- _What to produce_
In the entries that follow, find each line with the word "columns" and copy it.

- _Dataset records_

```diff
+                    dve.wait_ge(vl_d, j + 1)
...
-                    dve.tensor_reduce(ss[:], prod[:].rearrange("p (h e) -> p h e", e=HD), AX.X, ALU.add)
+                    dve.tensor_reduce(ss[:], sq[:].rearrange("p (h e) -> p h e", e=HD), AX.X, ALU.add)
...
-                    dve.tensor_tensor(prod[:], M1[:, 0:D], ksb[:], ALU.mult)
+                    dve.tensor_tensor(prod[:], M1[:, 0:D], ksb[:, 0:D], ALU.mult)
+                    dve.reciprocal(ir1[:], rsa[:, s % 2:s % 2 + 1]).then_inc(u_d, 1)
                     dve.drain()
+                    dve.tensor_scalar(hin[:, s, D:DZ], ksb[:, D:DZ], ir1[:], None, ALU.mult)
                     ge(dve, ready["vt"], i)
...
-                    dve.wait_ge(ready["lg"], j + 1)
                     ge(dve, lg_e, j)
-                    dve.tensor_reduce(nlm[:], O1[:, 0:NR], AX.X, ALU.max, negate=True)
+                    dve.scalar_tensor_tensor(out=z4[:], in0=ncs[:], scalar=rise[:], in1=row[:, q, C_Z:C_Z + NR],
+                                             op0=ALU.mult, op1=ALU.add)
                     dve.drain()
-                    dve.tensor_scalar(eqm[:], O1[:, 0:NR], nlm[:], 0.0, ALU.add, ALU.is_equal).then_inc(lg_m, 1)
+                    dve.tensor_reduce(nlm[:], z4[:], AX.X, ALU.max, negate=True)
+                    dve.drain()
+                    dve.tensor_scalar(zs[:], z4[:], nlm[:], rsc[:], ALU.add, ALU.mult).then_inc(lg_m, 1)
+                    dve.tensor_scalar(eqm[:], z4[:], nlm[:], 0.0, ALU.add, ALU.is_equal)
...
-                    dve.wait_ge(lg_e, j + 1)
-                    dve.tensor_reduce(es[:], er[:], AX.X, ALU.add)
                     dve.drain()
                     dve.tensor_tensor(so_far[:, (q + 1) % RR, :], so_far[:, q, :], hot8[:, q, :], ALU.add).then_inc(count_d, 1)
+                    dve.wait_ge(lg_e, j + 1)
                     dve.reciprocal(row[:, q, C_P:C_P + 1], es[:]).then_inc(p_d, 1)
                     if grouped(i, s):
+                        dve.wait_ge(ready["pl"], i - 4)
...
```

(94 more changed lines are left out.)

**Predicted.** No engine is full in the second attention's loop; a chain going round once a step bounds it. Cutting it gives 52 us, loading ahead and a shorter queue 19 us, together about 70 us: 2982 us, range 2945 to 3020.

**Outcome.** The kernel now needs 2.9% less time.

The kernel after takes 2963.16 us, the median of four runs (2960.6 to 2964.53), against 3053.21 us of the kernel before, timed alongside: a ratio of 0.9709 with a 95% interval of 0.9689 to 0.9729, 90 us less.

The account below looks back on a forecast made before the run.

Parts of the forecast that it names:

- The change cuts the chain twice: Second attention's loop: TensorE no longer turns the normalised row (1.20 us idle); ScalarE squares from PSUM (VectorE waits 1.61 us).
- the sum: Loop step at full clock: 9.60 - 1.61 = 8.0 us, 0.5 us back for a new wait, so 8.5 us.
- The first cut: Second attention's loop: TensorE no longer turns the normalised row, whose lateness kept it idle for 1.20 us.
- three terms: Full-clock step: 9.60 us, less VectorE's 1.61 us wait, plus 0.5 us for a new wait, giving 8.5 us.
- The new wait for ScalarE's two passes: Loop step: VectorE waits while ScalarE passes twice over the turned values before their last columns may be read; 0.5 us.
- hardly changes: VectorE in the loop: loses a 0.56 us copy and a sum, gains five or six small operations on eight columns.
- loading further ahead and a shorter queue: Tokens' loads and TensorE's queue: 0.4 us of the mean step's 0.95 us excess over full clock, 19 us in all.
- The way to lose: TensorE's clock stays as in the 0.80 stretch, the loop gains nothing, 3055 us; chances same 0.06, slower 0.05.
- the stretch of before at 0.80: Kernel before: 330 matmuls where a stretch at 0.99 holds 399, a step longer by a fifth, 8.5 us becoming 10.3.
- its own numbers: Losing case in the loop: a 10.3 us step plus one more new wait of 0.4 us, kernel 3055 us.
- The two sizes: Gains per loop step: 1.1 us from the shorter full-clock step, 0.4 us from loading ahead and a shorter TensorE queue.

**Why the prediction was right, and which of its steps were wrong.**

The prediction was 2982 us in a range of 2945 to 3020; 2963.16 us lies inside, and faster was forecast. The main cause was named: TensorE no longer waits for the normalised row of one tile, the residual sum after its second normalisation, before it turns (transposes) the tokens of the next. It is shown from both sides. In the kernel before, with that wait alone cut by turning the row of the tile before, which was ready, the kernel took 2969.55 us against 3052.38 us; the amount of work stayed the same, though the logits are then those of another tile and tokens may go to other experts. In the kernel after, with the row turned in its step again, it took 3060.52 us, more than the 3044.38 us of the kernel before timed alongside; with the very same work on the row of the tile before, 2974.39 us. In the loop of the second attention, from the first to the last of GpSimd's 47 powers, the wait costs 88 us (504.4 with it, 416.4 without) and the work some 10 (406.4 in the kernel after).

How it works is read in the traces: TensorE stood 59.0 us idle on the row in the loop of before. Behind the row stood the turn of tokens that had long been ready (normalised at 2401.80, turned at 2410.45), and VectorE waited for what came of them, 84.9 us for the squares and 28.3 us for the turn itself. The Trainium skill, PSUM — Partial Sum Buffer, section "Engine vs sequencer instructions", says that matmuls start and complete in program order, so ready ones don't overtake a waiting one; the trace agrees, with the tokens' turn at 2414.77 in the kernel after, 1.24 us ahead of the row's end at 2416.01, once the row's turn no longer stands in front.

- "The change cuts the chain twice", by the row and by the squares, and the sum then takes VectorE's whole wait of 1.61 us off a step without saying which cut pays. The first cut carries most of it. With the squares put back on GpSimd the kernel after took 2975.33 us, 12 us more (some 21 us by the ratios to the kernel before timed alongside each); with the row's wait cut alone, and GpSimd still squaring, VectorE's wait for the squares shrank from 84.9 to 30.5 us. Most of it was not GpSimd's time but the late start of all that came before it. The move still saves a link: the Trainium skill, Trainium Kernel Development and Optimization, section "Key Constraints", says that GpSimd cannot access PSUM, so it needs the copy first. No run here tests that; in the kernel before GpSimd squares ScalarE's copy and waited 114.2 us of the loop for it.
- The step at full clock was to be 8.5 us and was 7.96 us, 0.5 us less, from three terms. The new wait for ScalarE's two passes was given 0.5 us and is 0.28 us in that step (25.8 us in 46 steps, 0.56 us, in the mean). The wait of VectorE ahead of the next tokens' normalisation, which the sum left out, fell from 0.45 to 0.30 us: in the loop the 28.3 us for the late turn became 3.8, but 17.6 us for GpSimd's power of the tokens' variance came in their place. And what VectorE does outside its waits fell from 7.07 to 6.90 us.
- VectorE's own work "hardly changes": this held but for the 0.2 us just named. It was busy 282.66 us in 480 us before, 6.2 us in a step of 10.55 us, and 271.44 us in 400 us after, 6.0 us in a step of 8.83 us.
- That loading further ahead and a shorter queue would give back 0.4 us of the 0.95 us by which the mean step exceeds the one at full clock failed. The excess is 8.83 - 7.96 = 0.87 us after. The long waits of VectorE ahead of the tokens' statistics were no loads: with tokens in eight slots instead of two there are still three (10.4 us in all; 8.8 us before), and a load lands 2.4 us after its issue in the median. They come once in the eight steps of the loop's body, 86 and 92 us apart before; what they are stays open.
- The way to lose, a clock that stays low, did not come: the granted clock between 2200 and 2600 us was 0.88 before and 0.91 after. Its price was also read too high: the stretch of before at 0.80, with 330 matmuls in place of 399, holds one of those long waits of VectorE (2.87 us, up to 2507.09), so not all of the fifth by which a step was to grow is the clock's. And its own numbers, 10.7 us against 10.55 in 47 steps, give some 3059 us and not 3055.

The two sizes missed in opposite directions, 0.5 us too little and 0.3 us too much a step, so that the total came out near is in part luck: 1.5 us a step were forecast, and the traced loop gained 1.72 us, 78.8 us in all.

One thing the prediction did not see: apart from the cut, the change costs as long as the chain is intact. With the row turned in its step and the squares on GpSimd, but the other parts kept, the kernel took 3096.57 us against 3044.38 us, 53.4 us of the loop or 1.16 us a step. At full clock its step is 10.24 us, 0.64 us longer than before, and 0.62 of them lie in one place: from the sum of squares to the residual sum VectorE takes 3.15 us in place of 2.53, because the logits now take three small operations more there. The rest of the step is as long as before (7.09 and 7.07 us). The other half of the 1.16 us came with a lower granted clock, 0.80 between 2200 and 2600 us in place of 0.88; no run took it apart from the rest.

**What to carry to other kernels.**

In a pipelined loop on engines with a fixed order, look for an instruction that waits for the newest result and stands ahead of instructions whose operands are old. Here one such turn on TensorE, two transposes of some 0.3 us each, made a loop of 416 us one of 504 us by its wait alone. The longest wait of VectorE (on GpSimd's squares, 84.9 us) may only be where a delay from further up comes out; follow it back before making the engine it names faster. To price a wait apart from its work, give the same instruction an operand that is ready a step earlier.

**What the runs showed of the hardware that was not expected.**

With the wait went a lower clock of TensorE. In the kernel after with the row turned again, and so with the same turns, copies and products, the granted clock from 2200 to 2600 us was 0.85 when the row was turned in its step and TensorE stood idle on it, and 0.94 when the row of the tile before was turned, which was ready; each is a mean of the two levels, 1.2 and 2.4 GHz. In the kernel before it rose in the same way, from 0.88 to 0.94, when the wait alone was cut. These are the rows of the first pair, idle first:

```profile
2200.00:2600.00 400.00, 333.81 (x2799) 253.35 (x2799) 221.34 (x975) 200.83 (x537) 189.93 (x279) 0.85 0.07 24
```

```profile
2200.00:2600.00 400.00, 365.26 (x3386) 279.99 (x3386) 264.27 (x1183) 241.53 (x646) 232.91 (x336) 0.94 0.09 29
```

- _Exercise response_
- The new wait for ScalarE's two passes: Loop step: VectorE waits while ScalarE passes twice over the turned values before their last columns may be read; 0.5 us.
- hardly changes: VectorE in the loop: loses a 0.56 us copy and a sum, gains five or six small operations on eight columns.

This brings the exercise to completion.